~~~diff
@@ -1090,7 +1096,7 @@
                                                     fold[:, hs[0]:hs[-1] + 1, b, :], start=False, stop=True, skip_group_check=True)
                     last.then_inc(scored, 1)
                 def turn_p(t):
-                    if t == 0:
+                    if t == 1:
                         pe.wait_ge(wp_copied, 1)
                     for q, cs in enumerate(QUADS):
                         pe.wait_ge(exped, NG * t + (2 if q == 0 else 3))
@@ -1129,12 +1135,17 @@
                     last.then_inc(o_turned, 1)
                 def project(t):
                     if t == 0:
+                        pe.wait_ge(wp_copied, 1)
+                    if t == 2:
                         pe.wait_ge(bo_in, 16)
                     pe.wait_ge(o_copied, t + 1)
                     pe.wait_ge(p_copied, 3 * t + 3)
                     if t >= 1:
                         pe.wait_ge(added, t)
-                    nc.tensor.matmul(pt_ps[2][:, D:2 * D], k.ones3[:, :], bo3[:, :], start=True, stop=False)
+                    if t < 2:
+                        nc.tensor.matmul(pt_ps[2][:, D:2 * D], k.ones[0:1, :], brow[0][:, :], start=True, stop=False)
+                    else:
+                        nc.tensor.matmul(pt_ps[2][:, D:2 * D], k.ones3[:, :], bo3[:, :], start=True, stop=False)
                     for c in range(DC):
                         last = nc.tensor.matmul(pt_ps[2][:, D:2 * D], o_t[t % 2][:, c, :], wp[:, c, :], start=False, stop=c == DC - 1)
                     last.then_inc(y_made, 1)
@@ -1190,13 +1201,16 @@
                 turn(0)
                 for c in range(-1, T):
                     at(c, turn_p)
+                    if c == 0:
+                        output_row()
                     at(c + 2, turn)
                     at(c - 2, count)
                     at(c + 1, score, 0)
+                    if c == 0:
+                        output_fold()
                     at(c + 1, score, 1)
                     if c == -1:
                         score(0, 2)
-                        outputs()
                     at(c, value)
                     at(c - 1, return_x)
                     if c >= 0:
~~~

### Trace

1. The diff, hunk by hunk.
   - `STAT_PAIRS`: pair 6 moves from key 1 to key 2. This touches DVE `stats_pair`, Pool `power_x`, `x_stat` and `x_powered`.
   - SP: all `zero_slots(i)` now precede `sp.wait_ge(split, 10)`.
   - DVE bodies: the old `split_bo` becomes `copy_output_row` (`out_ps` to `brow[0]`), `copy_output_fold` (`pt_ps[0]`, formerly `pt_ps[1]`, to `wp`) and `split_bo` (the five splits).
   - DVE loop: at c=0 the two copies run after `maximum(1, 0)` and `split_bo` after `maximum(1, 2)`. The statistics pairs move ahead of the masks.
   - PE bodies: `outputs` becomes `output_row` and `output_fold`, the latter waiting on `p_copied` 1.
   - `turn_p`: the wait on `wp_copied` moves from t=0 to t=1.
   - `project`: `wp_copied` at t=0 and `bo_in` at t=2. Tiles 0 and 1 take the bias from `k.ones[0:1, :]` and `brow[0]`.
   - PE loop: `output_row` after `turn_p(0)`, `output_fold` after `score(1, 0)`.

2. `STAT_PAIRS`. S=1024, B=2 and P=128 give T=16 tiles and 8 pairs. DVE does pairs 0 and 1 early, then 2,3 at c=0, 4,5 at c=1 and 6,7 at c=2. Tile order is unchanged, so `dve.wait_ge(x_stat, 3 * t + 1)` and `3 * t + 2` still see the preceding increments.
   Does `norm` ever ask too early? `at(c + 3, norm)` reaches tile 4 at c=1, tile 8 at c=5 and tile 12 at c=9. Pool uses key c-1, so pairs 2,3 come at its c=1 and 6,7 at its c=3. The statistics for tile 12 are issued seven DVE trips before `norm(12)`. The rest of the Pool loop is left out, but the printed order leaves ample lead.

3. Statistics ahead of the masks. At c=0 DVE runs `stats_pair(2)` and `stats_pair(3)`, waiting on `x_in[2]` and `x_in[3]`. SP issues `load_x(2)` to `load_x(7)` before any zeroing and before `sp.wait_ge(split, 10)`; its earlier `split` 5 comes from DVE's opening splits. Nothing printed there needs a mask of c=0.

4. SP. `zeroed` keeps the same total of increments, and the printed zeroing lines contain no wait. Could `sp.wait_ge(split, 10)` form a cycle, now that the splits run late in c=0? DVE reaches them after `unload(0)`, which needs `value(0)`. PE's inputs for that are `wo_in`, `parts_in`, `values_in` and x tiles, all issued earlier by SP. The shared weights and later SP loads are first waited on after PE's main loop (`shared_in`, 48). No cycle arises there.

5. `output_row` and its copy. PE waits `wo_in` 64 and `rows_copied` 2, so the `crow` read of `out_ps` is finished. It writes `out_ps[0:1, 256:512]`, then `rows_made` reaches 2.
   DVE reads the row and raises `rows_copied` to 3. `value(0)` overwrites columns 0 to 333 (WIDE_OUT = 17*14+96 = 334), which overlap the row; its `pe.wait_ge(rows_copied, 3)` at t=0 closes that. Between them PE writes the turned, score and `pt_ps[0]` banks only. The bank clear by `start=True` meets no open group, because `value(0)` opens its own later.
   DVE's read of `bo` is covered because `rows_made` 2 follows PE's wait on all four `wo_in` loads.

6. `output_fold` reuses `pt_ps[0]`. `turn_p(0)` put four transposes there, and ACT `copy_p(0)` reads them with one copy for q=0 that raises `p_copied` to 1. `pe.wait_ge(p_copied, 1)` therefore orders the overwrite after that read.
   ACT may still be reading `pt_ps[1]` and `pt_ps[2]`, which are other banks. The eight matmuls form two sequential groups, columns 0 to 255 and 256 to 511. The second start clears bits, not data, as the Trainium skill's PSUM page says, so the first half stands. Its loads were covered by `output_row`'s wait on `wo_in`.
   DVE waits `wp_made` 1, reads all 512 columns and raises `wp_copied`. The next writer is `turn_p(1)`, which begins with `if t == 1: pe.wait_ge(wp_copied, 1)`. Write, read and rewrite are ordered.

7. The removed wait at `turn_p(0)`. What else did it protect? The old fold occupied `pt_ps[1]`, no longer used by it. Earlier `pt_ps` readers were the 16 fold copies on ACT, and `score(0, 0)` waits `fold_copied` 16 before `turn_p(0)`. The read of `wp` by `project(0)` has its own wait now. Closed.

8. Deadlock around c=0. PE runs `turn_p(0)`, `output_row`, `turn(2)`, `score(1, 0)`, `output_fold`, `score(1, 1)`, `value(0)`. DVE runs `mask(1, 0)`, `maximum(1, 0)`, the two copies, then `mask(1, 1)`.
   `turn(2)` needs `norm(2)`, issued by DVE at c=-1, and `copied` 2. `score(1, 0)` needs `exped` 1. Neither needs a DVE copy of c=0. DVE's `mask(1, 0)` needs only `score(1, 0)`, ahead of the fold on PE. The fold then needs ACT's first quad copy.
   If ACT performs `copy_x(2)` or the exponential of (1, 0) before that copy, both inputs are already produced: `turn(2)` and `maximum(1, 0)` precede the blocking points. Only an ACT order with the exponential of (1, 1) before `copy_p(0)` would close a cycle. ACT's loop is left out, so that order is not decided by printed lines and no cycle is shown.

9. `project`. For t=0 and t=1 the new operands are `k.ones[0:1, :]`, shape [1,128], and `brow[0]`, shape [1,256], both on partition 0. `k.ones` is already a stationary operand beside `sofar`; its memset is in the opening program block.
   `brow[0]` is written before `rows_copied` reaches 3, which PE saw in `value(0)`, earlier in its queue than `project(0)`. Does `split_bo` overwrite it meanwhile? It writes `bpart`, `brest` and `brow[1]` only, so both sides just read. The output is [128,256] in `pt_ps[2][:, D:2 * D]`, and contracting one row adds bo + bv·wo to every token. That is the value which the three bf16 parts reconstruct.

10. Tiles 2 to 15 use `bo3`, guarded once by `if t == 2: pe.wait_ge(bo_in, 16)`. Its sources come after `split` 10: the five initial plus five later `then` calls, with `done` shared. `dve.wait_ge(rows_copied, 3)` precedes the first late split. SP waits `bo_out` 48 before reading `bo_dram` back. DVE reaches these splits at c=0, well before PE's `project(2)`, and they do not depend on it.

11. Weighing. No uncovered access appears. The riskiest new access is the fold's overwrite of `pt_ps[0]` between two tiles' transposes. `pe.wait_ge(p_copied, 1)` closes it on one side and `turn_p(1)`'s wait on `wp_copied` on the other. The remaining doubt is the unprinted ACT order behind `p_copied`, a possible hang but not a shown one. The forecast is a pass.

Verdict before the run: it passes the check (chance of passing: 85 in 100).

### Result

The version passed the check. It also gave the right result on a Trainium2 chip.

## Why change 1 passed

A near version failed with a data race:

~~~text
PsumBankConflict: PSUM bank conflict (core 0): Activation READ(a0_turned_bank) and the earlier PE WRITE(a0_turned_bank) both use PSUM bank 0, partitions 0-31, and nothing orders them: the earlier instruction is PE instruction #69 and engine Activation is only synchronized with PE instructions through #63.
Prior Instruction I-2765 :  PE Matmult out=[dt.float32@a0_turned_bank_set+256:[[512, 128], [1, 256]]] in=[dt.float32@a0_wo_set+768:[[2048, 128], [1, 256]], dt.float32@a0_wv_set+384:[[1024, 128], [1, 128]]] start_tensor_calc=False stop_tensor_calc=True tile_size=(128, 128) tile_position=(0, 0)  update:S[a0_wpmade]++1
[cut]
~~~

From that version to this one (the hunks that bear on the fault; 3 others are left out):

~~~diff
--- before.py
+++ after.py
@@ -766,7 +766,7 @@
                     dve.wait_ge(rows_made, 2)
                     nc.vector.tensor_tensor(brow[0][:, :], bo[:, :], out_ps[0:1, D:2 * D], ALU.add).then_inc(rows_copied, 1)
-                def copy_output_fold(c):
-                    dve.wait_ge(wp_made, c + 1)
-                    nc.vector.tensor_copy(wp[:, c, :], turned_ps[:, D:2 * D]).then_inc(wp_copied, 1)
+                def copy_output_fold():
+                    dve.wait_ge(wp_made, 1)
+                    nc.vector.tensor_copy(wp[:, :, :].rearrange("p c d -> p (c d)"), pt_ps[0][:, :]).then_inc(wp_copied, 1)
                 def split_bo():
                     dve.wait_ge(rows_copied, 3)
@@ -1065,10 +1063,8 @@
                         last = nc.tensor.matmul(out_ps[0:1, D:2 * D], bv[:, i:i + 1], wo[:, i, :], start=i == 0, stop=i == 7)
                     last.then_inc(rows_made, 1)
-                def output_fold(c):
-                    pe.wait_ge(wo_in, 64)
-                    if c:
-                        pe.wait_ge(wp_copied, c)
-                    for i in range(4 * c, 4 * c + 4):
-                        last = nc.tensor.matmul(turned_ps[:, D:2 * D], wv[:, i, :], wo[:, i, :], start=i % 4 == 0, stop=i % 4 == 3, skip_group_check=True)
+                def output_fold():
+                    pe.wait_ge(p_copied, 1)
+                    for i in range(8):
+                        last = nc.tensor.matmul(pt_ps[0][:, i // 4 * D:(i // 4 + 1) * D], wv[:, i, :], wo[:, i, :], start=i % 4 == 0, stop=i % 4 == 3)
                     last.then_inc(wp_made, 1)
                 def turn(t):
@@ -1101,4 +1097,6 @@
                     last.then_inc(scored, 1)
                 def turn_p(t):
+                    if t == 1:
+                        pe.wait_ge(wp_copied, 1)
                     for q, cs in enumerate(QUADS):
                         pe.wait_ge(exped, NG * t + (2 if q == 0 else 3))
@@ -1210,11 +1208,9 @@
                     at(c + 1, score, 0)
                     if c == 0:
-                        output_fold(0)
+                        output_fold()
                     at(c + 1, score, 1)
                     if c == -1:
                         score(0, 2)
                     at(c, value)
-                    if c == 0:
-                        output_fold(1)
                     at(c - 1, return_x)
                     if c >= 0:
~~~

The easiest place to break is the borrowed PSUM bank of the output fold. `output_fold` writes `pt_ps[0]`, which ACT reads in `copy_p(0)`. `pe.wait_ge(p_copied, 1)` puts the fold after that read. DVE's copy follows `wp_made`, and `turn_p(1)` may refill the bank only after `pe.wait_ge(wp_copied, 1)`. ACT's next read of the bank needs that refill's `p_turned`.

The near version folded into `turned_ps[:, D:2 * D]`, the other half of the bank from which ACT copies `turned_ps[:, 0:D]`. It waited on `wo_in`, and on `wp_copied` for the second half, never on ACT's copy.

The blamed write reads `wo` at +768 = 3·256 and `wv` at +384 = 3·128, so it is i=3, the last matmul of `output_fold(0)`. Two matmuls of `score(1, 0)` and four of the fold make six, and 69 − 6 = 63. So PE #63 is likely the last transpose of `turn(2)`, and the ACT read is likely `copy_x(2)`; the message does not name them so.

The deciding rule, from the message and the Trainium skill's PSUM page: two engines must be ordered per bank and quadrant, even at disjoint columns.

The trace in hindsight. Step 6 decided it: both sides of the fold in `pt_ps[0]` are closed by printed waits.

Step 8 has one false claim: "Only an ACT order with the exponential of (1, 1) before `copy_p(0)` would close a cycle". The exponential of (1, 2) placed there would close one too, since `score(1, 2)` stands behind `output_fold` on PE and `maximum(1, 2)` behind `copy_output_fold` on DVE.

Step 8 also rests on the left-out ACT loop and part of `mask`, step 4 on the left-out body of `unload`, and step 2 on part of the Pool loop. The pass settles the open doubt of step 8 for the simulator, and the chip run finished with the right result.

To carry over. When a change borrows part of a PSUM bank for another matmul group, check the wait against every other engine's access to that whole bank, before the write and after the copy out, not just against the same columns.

========

**What this task involves**.
The reply should consist solely of the number of lines in the records that include "moves".

**Task result**.
2